Mon fils m’accompagnait parfois jusqu’au studio de l’émission. Installé en régie, devant la fenêtre qui donne vue sur les invités et l’animateur, fiston riait ou devenait grave, selon les propos du moment. C’était il y a longtemps déjà. Devenu grand, il en parle encore, à cause d’une vérité qui m’apparaît indéniable : la voix de Jacques Bertrand savait faire grandir quiconque. Elle incarnait non seulement une nouvelle façon d’envisager la radio, mais surtout un espace ouvert au nom de l’intelligence.
Qui d’autre que Jacques Bertrand pouvait parler pendant quinze minutes d’un journal d’Indonésie ou du Mali qui n’existait même pas, mais qui offrait néanmoins des portraits si exacts du monde que cela en mystifiait certains auditeurs ? Macadam tribusétait un vaste laboratoire ouvert aux jeunes. À quelle autre enseigne aurait-on pu entendre des reportages à la fois fantaisistes et informés tel celui qu’avait consacré Catherine Pépin à un éleveur de vers de terre ? Où donc Philippe Laguë aurait-il pu devenir un maître de la caricature sonore ?
Cette émission phare avait fini par être une pépinière unique pour nombre de nouvelles voix avant d’être passée à la moulinette, selon le principe ridicule qu’une nouveauté doit chasser l’autre, peu importe laquelle.
Je reviens à Jacques Bertrand. J’insiste sur le fait qu’il n’était pas seulement drôle et moqueur. Il était surtout brillant.
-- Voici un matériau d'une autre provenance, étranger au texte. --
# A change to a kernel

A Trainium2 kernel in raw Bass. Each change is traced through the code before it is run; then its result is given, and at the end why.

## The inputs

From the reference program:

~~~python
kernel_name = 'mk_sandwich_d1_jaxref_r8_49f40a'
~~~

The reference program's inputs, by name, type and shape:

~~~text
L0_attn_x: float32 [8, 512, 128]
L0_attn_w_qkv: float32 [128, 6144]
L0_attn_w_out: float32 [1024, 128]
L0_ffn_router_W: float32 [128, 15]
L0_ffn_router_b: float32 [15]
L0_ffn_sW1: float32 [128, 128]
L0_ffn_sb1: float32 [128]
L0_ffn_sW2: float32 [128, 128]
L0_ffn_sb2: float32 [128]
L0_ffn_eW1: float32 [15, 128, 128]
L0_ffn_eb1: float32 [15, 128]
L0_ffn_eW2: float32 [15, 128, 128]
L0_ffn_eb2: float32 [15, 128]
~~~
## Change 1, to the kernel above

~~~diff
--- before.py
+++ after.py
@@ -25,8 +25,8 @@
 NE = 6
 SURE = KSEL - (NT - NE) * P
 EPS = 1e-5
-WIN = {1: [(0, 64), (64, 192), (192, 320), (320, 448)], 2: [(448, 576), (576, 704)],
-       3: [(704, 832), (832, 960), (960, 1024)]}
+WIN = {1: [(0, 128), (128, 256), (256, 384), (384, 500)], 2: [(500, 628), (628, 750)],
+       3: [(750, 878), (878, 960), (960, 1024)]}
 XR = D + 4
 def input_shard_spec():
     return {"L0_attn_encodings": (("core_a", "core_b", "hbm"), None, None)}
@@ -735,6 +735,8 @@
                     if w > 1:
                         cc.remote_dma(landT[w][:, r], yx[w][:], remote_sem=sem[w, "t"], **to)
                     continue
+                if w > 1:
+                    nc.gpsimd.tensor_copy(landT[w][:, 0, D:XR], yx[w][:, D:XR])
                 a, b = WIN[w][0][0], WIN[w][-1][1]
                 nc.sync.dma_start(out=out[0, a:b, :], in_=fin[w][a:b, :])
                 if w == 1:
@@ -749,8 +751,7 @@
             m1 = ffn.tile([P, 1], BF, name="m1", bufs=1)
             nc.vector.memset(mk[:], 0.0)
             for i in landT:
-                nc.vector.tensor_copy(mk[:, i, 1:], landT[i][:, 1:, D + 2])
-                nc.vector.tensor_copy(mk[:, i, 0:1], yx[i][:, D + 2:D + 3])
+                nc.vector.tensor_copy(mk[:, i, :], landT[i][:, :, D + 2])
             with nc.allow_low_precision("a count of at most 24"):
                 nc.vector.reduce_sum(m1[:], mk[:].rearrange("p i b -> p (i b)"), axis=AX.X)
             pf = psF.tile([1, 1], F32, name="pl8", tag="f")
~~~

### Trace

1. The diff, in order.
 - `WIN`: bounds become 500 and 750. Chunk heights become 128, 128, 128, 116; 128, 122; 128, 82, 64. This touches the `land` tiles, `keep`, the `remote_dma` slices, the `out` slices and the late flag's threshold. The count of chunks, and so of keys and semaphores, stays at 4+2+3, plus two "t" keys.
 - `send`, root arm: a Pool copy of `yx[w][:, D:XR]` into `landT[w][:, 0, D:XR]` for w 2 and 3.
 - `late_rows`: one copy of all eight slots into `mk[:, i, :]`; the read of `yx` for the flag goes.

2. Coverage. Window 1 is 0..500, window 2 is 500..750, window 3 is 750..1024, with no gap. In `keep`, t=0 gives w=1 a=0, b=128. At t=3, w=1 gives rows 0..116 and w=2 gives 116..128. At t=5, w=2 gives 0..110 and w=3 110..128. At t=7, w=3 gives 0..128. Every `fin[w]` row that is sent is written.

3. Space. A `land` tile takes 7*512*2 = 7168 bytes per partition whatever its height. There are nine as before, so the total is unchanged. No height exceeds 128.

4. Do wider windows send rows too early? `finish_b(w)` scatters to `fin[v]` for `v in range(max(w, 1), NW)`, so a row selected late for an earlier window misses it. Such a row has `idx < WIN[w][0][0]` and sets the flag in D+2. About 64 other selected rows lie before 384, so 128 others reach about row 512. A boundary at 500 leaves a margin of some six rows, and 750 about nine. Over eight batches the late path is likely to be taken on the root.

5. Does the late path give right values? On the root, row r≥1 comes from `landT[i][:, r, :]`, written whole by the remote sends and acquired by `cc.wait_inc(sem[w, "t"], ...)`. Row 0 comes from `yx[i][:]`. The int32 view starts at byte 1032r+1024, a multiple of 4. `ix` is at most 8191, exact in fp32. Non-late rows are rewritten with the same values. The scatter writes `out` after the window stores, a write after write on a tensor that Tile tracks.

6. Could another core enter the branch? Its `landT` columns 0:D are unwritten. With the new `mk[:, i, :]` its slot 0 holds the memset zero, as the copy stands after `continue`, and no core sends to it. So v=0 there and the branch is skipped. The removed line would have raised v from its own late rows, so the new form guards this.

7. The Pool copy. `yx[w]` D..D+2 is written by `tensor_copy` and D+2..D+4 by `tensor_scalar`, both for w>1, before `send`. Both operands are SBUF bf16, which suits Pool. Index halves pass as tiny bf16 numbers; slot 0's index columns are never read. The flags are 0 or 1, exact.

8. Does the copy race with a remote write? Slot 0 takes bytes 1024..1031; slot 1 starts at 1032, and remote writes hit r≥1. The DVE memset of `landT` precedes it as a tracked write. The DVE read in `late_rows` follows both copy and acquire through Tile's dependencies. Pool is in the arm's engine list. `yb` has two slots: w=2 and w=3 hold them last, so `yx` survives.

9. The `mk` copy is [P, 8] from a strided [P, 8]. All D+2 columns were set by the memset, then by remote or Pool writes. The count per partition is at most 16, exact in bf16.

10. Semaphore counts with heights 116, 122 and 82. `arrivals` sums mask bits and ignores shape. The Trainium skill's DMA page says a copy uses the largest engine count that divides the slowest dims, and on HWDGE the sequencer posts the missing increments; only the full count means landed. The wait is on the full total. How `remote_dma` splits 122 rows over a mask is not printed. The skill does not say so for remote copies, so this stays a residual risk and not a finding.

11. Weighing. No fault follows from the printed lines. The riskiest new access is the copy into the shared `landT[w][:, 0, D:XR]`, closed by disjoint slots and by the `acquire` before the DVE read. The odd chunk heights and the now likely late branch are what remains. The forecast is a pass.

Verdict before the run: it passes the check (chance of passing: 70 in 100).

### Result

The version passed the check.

Incroyablement brillant et vif. À la radio, à ce jour, je n’ai connu personne de comparable. On dira que je pousse un peu fort le trait à l’occasion de son décès. Non. Je demeure ici dans l’exacte mesure de la vérité. Ceux qui l’ont connu comme moi vous le diront.
En 2009, même si j’y étais convié, je n’avais pas assisté à la dernière émission deMacadam tribus. Je n’ai jamais aimé ces enterrements que l’on s’efforce de maquiller avec un air de fête. Je m’étais donc contenté de passer saluer la veille ou l’avant-veille, je ne sais plus, afin d’exprimer ma tristesse.
En somme, cela fait plusieurs fois que j’assiste à des enterrements de Jacques Bertrand. Mais à 61 ans, le voilà parti pour vrai. Il va me manquer plus que jamais, tout comme il manque déjà à son vaste public.
Je pleure aujourd’hui en Jacques Bertrand l’incarnation d’une audace dont était capable la radio de nos impôts. Je pleure ce maître du grand hôtel de nos ondes. Je pleure son agonie tragique, triste reflet de celle du réseau public, celui qu’il aimait et sans lequel, je le crois sincèrement, il n’aurait pu de toute façon vivre encore bien longtemps.